Y seguimos el hilo fluorescente de las paredes hasta el último pozo. En los antiguos templos, el sancta santorum, la última estancia, estaba dedicada a la divinidad, solo los indicados podían acceder a ella, los reyes, los faraones, los sacerdotes. Incluso en los inicios del arte, en el paleolítico, las cuevas más profundas eran las elegidas por los artistas para sus representaciones de bisontes y ciervos. En este hipogeo artístico, el sancta santorum, por supuesto, es esta última sala democratizada para todos, donde volvemos a encontrarnos una visión imposible, aquí, en los abismos de la tierra, en un espacio que fue de recogida de aguas, el artista nos presenta una columna de platos erigida quiméricamente en las profundidades del Mediterráneo.
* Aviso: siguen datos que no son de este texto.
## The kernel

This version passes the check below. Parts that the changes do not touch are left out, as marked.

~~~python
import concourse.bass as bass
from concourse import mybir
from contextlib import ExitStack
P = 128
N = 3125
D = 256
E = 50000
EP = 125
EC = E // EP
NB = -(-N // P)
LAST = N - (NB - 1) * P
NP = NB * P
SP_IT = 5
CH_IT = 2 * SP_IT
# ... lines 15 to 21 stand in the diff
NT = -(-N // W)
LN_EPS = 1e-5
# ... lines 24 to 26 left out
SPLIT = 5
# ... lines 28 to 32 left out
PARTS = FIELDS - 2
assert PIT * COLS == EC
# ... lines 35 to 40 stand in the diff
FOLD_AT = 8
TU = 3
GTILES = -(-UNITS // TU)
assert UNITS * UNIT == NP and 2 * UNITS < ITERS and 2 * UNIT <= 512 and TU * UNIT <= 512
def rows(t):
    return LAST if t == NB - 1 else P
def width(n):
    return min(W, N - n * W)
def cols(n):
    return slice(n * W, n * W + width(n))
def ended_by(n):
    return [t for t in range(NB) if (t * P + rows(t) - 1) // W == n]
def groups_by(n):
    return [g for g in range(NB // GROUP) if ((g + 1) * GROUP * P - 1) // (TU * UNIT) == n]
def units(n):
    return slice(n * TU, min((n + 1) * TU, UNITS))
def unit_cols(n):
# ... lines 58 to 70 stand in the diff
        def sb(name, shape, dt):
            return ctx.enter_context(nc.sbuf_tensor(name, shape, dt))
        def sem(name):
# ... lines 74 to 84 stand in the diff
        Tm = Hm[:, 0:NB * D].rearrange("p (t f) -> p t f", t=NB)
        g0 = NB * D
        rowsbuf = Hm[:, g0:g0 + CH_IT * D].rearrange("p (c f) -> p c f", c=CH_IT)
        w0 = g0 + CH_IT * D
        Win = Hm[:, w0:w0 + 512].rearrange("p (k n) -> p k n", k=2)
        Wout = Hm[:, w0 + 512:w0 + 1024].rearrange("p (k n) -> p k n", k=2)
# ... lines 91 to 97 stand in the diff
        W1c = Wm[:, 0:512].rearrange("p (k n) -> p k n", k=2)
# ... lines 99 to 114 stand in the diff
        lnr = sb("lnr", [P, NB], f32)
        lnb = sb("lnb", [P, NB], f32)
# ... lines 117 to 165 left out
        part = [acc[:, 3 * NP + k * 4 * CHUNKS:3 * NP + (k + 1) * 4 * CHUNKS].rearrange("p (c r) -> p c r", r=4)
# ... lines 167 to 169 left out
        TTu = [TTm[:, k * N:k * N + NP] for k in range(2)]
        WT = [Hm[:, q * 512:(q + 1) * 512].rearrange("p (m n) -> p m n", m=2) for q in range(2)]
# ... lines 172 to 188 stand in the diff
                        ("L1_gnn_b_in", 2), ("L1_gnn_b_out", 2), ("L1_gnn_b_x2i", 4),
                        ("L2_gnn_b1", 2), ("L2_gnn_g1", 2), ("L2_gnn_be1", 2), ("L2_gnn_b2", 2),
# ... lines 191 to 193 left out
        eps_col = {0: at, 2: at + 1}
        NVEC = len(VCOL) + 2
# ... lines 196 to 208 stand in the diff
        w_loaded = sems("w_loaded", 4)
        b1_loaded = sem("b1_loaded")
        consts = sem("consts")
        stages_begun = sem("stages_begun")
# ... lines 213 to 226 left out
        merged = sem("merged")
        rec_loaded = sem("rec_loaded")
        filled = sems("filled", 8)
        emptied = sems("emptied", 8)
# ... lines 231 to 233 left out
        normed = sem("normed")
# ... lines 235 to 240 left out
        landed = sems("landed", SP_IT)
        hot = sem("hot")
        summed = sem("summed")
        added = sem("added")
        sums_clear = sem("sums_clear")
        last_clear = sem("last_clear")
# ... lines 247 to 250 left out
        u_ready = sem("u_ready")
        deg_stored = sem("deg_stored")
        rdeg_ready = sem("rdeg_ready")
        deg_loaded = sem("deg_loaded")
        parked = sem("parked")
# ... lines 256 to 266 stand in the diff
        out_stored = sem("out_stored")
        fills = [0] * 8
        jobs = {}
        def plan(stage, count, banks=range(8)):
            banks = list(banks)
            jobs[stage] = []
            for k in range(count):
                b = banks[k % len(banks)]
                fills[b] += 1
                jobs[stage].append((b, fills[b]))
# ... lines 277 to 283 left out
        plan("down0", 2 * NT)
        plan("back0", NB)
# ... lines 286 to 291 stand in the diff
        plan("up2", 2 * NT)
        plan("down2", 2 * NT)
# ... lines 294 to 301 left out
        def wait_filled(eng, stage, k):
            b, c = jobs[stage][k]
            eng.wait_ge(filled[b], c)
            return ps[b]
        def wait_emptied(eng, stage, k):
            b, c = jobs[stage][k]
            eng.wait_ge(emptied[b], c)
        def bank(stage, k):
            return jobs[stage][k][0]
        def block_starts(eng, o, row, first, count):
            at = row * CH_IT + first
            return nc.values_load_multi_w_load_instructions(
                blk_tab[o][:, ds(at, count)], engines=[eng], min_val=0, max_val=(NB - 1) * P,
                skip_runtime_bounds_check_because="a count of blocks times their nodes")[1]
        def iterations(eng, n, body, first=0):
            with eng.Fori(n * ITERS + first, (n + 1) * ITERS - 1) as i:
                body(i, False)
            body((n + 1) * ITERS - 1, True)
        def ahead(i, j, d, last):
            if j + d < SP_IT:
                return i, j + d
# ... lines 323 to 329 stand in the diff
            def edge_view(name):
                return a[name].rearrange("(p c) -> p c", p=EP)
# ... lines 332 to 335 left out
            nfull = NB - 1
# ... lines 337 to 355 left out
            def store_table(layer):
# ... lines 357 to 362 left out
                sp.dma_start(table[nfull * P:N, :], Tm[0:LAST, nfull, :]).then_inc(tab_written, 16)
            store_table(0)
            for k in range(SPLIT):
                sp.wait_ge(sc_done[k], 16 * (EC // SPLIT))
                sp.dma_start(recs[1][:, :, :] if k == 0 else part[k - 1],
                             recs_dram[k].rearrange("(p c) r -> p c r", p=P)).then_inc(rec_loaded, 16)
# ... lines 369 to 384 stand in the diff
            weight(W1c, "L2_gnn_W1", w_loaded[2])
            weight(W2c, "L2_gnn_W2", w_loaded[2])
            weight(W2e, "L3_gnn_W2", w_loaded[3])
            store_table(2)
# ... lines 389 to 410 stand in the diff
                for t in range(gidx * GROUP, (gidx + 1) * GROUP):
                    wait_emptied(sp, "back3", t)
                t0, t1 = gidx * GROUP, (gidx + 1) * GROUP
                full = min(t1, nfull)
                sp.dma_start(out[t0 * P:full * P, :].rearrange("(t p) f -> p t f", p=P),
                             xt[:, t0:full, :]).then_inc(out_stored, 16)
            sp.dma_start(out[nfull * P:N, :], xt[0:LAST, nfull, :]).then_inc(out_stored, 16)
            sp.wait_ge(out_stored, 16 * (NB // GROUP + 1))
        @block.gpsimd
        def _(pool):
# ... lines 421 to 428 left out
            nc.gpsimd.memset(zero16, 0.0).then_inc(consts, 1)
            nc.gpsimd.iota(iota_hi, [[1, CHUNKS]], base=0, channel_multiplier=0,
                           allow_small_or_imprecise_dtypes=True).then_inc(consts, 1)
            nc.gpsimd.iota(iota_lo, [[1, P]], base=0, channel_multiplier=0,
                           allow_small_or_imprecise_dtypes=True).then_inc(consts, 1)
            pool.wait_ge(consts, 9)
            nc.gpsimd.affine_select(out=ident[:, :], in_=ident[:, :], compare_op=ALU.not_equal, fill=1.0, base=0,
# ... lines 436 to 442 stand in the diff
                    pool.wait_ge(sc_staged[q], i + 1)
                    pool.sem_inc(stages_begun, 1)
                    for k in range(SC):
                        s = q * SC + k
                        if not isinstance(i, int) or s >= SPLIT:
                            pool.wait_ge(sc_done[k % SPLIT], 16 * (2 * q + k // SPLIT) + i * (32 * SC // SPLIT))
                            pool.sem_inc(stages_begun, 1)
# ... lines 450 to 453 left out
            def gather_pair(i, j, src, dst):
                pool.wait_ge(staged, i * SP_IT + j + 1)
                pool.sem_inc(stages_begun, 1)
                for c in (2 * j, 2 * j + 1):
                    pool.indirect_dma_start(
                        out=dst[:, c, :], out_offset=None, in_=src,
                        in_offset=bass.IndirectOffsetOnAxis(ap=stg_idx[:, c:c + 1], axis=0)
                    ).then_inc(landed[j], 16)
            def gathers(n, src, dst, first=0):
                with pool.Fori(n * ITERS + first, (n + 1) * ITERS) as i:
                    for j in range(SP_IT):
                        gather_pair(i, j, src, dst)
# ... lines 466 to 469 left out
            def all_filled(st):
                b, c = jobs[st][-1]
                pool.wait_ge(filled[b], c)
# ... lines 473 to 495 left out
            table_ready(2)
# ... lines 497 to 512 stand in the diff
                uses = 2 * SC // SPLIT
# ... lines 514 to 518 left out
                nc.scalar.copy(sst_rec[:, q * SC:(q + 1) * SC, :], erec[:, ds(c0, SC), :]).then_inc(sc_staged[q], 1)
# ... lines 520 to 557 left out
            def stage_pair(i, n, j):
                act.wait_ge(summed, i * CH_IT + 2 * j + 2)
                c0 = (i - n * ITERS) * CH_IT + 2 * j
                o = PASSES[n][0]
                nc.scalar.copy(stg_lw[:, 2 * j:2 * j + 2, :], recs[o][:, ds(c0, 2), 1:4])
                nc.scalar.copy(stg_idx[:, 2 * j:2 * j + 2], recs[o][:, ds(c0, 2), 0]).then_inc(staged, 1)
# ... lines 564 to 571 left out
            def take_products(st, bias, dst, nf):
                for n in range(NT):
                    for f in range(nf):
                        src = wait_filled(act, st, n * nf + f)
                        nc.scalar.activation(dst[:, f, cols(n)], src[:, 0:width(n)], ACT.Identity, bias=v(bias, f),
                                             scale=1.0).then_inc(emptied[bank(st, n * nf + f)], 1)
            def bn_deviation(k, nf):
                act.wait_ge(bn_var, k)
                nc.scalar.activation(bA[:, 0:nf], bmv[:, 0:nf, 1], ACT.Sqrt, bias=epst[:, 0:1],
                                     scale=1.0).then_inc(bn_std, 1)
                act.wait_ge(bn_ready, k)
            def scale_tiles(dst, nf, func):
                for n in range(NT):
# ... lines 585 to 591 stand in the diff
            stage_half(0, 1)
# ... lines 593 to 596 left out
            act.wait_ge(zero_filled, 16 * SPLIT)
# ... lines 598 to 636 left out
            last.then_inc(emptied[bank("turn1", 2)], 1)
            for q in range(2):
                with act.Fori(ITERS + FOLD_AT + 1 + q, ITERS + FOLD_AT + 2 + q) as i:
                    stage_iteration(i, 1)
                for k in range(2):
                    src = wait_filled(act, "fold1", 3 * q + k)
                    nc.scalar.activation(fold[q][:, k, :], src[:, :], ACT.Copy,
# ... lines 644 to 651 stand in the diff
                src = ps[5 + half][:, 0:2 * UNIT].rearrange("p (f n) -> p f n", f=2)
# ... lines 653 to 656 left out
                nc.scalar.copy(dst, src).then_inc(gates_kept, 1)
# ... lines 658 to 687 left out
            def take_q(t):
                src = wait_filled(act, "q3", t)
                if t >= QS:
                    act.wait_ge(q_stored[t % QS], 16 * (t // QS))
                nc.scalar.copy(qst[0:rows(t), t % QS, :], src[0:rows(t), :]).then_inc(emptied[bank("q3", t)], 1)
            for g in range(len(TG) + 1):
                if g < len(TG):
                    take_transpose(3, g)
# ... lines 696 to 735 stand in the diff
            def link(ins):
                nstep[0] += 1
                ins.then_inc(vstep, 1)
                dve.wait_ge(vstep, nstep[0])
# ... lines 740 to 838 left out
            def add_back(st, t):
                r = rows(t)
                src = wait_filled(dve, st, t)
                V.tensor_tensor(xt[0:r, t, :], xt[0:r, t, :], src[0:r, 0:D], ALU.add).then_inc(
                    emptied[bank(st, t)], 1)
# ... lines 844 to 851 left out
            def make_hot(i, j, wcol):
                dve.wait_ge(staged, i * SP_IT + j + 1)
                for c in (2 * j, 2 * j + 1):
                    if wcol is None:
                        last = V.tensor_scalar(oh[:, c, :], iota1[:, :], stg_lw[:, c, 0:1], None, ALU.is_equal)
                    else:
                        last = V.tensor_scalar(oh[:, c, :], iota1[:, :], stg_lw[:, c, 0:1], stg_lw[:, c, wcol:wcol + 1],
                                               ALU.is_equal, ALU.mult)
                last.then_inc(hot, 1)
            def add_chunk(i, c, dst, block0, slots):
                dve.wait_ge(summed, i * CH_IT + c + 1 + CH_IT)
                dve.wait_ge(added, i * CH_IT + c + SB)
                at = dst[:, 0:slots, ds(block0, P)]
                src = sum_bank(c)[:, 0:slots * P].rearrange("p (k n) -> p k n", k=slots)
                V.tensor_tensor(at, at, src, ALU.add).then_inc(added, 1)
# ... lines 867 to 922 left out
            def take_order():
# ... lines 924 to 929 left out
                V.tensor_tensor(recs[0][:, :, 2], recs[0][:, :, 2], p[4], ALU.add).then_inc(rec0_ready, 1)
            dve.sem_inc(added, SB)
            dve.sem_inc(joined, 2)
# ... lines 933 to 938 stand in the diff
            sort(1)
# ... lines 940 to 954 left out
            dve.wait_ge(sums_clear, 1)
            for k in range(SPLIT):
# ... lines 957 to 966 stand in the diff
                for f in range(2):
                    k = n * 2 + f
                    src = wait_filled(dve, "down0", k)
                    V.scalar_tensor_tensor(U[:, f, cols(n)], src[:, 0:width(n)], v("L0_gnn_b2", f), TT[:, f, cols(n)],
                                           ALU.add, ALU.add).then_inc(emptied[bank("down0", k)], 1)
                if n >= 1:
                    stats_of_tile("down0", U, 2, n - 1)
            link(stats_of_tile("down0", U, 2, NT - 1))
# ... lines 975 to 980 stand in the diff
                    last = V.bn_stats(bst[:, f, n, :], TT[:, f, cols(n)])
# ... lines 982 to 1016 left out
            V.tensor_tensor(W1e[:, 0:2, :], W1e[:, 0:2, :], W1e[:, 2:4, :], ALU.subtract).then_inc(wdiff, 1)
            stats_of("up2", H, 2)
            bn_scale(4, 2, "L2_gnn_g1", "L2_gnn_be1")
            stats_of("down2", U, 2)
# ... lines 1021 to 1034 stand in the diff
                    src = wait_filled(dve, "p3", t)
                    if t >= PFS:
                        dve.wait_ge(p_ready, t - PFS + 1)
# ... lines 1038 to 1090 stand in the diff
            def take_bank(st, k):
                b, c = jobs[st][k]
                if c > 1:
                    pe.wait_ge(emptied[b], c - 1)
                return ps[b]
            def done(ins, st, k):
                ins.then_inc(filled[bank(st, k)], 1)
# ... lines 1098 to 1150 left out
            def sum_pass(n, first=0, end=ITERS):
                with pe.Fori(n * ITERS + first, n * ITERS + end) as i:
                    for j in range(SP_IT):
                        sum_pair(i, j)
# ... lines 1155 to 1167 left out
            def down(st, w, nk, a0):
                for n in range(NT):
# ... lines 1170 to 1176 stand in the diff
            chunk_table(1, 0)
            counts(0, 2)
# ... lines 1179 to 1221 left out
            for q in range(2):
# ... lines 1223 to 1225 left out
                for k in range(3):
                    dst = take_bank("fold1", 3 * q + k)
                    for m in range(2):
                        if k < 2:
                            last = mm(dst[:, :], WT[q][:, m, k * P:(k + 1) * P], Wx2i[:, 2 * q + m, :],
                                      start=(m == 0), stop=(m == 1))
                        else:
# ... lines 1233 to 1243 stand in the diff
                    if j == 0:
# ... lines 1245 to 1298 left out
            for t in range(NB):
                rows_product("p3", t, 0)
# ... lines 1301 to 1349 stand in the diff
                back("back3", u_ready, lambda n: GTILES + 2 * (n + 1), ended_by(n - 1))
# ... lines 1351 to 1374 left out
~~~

fotografía: Natalia Molinos

fotografía: pressreader.com

Agua y tierra, espacios abisales que nos conectan con el ser natural que muchas veces olvidamos que somos. El artista nos abre a una nueva conciencia  en nuestra relación con nosotros mismos y nuestro entorno a través de un viaje esotérico y sorprendente, con humor e impactando a nuestros sentidos. Ayela es el hombre liberado del mito de la caverna, que vuelve para mostrar a los demás que la realidad que contemplamos no es más que una interpretación más, una de las muchas sombras que se reflejan. Entender la verdad exige un autoconocimiento  que, probablemente, al alcanzarse, colme nuestro “hueco interior”.

 

Natalia Molinos

 

‘Hipogea. El hueco interior’ de Aurelio Ayela, en el marco del II ciclo de arte y medio ambiente. a muestra del artista alicantino permanecerá abierta al público hasta el 15 de enero de 2022.